• _Required action_
Report the lines of the data below that contain the string "which".
(Data in this exercise)
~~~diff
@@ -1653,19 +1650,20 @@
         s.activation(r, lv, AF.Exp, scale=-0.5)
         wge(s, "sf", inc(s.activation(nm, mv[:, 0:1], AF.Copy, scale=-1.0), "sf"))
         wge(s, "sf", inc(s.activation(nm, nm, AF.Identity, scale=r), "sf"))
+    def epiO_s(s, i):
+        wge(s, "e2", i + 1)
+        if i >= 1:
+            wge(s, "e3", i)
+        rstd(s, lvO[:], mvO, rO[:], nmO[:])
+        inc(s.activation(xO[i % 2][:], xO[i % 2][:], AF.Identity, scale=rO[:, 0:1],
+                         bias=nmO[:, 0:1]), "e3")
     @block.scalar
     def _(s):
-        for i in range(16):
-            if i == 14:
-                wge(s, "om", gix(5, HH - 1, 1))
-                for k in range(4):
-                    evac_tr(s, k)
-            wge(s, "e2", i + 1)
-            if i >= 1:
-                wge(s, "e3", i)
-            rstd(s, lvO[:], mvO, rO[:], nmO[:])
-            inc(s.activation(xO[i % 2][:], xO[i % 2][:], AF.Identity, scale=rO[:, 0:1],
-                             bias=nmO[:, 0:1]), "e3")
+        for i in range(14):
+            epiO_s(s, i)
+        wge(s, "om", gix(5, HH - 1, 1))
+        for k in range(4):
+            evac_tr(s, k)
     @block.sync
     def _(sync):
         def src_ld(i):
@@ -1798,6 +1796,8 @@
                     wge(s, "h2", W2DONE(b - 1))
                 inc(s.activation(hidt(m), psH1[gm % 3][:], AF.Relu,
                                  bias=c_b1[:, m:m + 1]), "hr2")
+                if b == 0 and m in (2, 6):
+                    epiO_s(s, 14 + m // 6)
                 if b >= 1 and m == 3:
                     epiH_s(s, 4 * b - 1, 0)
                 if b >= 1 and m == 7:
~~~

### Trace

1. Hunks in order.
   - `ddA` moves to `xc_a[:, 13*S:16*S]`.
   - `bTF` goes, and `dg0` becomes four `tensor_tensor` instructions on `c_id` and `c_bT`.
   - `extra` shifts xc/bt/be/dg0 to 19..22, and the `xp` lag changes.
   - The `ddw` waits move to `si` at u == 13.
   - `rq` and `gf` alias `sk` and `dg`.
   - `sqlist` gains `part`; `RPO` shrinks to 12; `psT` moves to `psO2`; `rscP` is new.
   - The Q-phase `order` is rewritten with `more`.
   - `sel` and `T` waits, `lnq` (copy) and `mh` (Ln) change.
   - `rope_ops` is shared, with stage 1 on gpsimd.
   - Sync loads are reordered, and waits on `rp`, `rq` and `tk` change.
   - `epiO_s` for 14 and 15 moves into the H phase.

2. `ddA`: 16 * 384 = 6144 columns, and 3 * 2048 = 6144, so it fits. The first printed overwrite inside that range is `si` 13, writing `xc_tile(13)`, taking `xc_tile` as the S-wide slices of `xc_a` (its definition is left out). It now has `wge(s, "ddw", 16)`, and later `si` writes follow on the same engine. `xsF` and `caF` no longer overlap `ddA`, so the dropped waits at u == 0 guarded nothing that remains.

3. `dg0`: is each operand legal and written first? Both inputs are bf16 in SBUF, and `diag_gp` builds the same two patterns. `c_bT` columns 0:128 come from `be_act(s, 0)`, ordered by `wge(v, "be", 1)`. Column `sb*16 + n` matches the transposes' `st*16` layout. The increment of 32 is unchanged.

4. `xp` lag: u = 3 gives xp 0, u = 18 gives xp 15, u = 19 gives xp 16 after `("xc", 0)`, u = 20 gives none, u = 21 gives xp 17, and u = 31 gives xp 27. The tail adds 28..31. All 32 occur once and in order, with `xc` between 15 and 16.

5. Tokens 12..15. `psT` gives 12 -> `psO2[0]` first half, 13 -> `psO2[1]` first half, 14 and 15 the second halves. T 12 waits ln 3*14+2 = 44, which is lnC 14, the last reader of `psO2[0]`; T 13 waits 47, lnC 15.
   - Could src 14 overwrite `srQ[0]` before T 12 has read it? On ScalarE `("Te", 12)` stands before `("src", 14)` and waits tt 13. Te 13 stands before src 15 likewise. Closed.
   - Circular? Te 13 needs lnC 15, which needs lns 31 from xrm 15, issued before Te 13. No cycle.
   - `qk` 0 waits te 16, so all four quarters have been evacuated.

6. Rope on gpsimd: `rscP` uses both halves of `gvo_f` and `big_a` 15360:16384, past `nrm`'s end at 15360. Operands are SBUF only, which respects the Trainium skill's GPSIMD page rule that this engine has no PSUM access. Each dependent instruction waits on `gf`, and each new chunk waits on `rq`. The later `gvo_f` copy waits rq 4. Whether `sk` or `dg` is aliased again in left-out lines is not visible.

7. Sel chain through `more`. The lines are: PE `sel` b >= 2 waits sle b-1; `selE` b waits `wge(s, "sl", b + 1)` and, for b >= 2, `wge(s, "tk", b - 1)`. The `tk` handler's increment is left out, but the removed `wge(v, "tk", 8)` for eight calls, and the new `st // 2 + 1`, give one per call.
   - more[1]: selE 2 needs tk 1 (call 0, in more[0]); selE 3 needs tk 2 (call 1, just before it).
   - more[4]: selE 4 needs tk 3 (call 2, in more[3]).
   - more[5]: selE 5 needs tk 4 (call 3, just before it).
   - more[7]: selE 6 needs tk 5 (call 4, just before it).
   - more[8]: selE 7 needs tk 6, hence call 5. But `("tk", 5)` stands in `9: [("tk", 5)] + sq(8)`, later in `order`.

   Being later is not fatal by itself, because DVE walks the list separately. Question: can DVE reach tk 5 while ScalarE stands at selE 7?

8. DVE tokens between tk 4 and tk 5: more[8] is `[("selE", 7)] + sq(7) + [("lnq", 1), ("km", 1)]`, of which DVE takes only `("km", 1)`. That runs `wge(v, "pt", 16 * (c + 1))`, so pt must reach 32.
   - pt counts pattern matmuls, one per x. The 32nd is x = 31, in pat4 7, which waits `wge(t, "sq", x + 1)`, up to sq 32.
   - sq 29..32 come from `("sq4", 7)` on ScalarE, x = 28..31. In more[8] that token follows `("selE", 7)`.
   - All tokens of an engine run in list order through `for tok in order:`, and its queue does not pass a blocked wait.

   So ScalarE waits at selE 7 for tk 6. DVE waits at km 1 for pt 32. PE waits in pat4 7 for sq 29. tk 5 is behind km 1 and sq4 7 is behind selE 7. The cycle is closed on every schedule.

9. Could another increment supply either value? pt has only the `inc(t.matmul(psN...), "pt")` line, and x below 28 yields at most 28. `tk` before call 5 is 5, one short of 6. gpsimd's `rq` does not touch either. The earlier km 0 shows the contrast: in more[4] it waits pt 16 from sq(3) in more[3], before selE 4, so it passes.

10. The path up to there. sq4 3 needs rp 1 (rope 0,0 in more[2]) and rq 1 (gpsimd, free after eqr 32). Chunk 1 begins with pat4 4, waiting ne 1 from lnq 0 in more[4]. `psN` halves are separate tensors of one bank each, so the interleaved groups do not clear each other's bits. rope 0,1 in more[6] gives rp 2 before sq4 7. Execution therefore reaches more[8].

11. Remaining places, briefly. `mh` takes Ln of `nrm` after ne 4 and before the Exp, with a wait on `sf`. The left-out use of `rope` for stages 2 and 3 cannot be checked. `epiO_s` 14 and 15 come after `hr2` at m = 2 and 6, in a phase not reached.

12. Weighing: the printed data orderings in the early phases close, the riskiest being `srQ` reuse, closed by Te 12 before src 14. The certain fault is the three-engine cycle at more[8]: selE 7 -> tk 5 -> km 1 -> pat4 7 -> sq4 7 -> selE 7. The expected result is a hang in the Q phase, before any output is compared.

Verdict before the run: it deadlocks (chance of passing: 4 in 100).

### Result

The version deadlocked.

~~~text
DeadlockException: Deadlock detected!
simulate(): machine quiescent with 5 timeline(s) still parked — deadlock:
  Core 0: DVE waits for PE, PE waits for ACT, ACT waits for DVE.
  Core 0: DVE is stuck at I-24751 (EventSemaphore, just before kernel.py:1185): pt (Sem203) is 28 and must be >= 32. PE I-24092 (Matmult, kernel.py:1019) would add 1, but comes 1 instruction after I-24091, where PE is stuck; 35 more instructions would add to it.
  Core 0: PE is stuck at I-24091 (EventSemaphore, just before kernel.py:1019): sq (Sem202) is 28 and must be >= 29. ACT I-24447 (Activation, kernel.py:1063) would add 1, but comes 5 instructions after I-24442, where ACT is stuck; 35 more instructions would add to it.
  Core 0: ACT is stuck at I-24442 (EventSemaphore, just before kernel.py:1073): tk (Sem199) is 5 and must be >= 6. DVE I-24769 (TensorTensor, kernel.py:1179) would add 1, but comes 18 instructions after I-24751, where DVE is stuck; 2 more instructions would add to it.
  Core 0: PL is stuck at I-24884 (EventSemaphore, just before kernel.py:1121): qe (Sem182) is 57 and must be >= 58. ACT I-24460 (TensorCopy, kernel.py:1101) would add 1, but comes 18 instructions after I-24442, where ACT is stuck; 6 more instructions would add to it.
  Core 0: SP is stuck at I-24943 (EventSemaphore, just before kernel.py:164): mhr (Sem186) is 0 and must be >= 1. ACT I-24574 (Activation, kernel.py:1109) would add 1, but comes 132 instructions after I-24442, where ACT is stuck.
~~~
(End Data in this exercise)
• _Result of this task_
5. Tokens 12..15. `psT` gives 12 -> `psO2[0]` first half, 13 -> `psO2[1]` first half, 14 and 15 the second halves. T 12 waits ln 3*14+2 = 44, which is lnC 14, the last reader of `psO2[0]`; T 13 waits 47, lnC 15.
   - Circular? Te 13 needs lnC 15, which needs lns 31 from xrm 15, issued before Te 13. No cycle.
6. Rope on gpsimd: `rscP` uses both halves of `gvo_f` and `big_a` 15360:16384, past `nrm`'s end at 15360. Operands are SBUF only, which respects the Trainium skill's GPSIMD page rule that this engine has no PSUM access. Each dependent instruction waits on `gf`, and each new chunk waits on `rq`. The later `gvo_f` copy waits rq 4. Whether `sk` or `dg` is aliased again in left-out lines is not visible.
8. DVE tokens between tk 4 and tk 5: more[8] is `[("selE", 7)] + sq(7) + [("lnq", 1), ("km", 1)]`, of which DVE takes only `("km", 1)`. That runs `wge(v, "pt", 16 * (c + 1))`, so pt must reach 32.
   - pt counts pattern matmuls, one per x. The 32nd is x = 31, in pat4 7, which waits `wge(t, "sq", x + 1)`, up to sq 32.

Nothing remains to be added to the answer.